Dissipative Equation of Motion for Electromagnetic Radiation in Quantum Dynamics

BUSTAMANTE, CARLOS M.; GADEA, ESTEBAN D.; HORSFIELD, ANDREW; TCHAVDAR TODOROV; GONZÁLEZ LEBRERO, MARIANO C.; DAMIAN A. SCHERLIS

PHYSICAL REVIEW LETTERS

AMER PHYSICAL SOC

Lugar: New York; Año: 2021 vol. 126 p. 87401 - 87401

0031-9007

The dynamical description of the radiative decay of an electronically excited state in realistic many-particle systems is an unresolved challenge. In the present investigation electromagnetic radiation of the charge density is approximated as the power dissipated by a classical dipole, to cast the emission in closed form as a unitary single-electron theory.
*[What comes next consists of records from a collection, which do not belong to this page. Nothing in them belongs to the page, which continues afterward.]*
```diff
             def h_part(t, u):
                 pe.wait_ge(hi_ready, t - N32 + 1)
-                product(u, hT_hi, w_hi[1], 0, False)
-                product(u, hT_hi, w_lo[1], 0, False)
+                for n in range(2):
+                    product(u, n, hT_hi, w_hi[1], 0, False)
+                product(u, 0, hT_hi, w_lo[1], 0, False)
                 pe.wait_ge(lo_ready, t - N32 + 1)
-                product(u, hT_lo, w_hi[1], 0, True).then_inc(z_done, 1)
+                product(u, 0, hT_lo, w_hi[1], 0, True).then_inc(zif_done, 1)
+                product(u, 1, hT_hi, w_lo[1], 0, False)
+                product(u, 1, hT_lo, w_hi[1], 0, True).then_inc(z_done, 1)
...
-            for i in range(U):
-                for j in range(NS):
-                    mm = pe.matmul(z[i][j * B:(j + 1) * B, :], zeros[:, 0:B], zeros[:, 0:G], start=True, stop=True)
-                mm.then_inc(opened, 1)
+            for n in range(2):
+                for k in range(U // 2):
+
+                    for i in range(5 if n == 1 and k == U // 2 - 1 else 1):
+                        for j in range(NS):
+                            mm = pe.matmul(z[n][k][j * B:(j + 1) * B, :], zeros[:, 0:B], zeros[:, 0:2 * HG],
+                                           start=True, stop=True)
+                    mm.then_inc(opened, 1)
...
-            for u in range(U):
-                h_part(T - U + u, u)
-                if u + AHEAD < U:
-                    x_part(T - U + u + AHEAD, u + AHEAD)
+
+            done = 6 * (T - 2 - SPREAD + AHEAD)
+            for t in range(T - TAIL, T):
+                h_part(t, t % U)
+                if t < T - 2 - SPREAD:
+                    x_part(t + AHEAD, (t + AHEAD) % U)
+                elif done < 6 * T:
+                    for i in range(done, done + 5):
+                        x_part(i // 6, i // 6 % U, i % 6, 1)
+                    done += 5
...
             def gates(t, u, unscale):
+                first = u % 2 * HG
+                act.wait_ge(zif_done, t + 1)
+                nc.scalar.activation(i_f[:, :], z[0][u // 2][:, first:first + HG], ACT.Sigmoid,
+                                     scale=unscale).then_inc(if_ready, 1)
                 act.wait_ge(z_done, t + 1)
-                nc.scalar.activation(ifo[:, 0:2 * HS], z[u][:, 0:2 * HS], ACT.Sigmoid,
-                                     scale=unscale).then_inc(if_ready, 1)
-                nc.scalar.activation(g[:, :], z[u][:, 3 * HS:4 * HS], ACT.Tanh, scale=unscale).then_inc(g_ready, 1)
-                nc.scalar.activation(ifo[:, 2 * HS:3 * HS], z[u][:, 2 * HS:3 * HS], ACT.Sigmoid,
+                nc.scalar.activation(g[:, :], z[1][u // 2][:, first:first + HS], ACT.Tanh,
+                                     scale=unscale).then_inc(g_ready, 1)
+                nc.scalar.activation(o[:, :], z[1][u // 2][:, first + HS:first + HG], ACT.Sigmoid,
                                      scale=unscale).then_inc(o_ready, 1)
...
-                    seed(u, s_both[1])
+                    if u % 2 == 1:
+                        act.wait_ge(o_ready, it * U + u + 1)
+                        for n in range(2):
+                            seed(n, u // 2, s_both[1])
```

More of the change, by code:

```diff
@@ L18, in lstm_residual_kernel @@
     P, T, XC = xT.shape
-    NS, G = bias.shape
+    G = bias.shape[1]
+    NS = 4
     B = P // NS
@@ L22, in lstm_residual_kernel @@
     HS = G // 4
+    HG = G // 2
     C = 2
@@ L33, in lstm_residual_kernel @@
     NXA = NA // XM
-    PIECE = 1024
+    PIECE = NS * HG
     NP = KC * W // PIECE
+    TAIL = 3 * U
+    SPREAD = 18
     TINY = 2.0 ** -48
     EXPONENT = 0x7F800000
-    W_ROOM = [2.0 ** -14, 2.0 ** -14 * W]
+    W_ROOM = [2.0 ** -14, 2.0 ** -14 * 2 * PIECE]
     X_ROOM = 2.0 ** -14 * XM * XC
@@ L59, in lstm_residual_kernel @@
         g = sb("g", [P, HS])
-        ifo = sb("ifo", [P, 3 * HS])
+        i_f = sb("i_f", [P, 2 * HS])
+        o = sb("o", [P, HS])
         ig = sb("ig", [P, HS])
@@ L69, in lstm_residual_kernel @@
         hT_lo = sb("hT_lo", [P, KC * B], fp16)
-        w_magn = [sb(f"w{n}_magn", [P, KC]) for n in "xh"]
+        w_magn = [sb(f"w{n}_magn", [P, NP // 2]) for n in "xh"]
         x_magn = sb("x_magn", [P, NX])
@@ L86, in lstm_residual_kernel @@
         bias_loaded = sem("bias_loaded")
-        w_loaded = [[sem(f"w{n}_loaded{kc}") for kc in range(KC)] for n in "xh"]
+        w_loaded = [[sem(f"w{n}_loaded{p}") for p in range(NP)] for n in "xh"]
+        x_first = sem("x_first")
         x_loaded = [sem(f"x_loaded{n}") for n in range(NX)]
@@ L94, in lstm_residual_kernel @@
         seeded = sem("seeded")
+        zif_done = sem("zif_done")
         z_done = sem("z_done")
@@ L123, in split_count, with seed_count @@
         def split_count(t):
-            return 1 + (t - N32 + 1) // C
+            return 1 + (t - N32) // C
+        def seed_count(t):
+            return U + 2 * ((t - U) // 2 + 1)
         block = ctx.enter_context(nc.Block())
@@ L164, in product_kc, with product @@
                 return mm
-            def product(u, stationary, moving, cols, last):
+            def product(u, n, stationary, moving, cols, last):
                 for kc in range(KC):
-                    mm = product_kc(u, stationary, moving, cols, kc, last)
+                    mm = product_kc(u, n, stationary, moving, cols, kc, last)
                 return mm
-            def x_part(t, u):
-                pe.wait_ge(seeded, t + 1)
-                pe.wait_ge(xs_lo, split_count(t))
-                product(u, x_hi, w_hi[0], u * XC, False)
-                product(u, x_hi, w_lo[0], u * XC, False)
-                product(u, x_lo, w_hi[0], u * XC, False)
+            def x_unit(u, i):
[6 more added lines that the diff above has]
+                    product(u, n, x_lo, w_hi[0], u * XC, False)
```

This results in a formalism of unprecedented efficiency, critical for ab initio modeling, which exhibits at the same time remarkable properties: it quantitatively predicts decay rates, natural broadening, and absorption intensities. Exquisitely accurate excitation lifetimes are obtained from time-dependent DFT simulations for C2+, B+, and Be, of 0.565, 0.831, and 1.97 ns, respectively, in accord with experimental values of 0.57±0.02, 0.86±0.07, and 1.77?2.5 ns. Hence, the present development expands the frontiers of quantum dynamics, bringing within reach first-principles simulations of a wealth of photophysical phenomena, from fluorescence to time-resolved spectroscopies.